Adele reigns supreme this week on the Official Chart as 30 making a record-breaking debut at Number 1.

With first-week chart sales totalling 261,000, 30 scores the biggest opening week of 2021 so far, overtaking ABBA’s Voyage (204,000). It’s also the biggest first-week for an album since Ed Sheeran’s Divide in 2017, as well as the biggest opener for a female solo album since Adele’s last album, 25, in 2015.

30 comes out on top with 67% physical sales and is this week’s biggest seller on vinyl, with 16,700 copies sold on wax. 30 is also the most-streamed album of the week with a staggering 55.7 million plays across its 12 tracks.

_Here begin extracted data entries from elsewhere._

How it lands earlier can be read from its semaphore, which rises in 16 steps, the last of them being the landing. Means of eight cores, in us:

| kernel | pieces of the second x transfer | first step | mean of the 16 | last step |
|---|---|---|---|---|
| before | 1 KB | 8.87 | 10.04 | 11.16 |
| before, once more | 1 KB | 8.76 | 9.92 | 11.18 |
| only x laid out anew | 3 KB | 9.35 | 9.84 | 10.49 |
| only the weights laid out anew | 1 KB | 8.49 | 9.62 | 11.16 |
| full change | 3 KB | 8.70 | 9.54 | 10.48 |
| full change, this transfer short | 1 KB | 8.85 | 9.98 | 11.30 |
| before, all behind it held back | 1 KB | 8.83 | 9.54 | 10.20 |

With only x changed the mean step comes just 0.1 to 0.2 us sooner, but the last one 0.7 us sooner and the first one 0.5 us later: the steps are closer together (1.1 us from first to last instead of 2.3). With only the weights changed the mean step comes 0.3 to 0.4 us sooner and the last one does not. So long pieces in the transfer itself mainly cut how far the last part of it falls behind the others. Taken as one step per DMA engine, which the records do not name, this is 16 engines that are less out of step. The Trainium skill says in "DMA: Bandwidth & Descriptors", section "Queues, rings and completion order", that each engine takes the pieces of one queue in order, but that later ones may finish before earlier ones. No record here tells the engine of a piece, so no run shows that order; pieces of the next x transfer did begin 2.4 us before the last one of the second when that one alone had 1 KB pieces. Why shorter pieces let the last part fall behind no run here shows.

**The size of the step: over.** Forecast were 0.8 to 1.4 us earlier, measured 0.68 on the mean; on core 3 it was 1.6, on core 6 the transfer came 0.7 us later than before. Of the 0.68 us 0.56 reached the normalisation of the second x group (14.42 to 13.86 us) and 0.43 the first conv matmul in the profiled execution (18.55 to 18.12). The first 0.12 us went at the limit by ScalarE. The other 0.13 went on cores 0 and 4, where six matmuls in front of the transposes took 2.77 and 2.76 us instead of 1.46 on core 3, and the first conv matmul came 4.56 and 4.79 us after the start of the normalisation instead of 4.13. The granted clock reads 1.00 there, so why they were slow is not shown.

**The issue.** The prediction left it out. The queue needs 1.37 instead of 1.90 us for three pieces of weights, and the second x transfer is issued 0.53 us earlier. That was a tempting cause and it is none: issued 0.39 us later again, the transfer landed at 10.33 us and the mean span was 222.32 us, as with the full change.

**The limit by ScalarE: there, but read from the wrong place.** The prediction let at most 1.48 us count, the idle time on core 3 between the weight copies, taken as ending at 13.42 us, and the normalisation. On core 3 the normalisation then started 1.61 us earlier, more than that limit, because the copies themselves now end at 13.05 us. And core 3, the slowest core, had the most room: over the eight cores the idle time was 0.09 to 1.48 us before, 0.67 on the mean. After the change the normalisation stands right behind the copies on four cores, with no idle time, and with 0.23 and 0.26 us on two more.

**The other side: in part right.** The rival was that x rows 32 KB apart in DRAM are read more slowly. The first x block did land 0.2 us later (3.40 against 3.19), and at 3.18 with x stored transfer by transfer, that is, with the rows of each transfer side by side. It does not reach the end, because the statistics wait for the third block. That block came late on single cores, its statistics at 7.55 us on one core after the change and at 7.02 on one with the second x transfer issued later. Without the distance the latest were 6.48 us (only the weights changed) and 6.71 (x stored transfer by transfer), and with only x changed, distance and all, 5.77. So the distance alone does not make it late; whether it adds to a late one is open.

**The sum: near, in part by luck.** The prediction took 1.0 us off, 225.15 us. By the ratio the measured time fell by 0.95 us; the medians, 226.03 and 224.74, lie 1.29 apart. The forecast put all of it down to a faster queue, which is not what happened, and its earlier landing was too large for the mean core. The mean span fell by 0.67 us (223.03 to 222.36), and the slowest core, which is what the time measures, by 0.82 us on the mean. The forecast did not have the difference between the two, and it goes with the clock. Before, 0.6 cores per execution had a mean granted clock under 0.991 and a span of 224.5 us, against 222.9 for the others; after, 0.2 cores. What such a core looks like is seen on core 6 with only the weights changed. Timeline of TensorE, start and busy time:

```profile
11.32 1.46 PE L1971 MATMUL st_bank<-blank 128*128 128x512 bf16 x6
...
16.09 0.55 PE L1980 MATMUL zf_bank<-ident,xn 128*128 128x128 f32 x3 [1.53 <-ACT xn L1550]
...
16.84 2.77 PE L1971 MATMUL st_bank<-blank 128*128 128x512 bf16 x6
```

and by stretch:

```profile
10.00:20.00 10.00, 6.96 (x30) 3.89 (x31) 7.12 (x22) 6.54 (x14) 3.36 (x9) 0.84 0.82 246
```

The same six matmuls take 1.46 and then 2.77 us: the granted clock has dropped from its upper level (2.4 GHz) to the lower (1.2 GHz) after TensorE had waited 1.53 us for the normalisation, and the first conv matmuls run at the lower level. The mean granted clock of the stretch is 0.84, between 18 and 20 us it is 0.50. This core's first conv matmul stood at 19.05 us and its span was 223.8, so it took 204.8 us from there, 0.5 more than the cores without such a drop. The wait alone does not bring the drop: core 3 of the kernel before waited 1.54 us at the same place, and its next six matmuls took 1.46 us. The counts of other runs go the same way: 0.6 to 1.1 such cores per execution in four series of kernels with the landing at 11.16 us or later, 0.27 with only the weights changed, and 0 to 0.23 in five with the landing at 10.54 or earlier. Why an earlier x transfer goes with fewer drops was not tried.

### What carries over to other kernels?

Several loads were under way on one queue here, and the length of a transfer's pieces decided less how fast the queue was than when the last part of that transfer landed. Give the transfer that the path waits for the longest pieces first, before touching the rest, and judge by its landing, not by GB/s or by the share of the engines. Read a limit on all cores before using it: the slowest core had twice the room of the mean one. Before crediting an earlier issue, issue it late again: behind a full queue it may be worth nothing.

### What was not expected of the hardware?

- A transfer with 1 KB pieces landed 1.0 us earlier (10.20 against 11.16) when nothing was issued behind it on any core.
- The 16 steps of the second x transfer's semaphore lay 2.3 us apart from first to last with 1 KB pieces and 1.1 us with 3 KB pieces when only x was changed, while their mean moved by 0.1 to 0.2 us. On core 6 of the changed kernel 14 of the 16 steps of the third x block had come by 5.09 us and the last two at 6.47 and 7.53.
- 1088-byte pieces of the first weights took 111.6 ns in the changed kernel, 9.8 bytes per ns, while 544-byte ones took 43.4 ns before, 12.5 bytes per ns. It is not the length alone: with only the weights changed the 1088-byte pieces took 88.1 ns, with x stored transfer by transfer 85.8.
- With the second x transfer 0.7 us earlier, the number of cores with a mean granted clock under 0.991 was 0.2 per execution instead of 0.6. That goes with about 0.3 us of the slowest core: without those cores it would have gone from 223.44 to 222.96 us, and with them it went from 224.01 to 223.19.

It becomes Adele’s fourth UK Number 1 album; she has now reached Number 1 on the Official Albums Chart with all of her studio albums, a record for a female act. All of Adele’s previous albums are also present in the chart this week; 25 (Number 15), 21 (Number 18) and 19 (Number 31).

Adele also lands the rare Official Chart Double as Easy On Me claims a sixth consecutive week at Number 1 on the Official Singles Chart. The track is now Adele's longest-running Number 1 on the Official Singles Chart, outstripping Someone Like You (5 weeks).

The singer spent the week in a three-way chart battle with herself. Nevertheless, with over 101,000 chart sales and 11.5 million streams, Easy On Me beat out two other tracks from 30, Oh My God, which claims the week’s highest new entry at Number 2, and I Drink Wine, which finds itself at Number 4.

Elsewhere on this week’s Official Albums Chart, Oasis are a new entry at Number 4 with the live recording of their Knebworth 1996 gig. Their first UK Top 10 album in 11 years, the band’s greatest hits Time Flies 1994-2009 also re-enters the Top 40 at Number 36.

Further new entries in the Top 10 come courtesy of Robert Plant and Alison Krauss with their second collaboration album Raise The Roof (5), London rap collective D-Block Europe with mixtape Home Alone 2 (6) and Elbow’s Flying Dream 1 (7). James Blunt’s greatest hits collection The Stars Beneath My Feet (2004-2021) also debuts at Number 9 - catch up on James discussing the album on this week’s episode of our livestream series The Record Club in association with Bowers & Wilkins here.

Outside the Top 10, there are further new entries from Bruce Springsteen with live album The Legendary 1979 No Nukes Concerts at Number 11, while Andre Rieu and his Johann Strauss Orchestra debut at Number 12 with Happy Together. Meanwhile, glam rockers The Darkness are at Number 16 with Motorheart.

And we can officially say it’s Christmas time! Michael Bublé’s Christmas is this week’s biggest gainer on the Official Albums Chart, rising 39 places to Number 17. It follows the similar rise of Christmas classics from Mariah Carey and Wham! over on the Official Singles Chart as the most wonderful time of the year creeps closer.

The Royal Philharmonic Orchestra’s classical take on Motown - A Symphony of Soul debuts at Number 21 - their highest charting placement as a solo entity since 2004. Sting also earns his 21st UK Top 40 album with The Bridge at Number 27, and finally, U2’s ninth album Achtung Baby re-enters the Top 40 at Number 34 thanks to a 30th-anniversary boxset release. It previously peaked at Number 2 in 1991.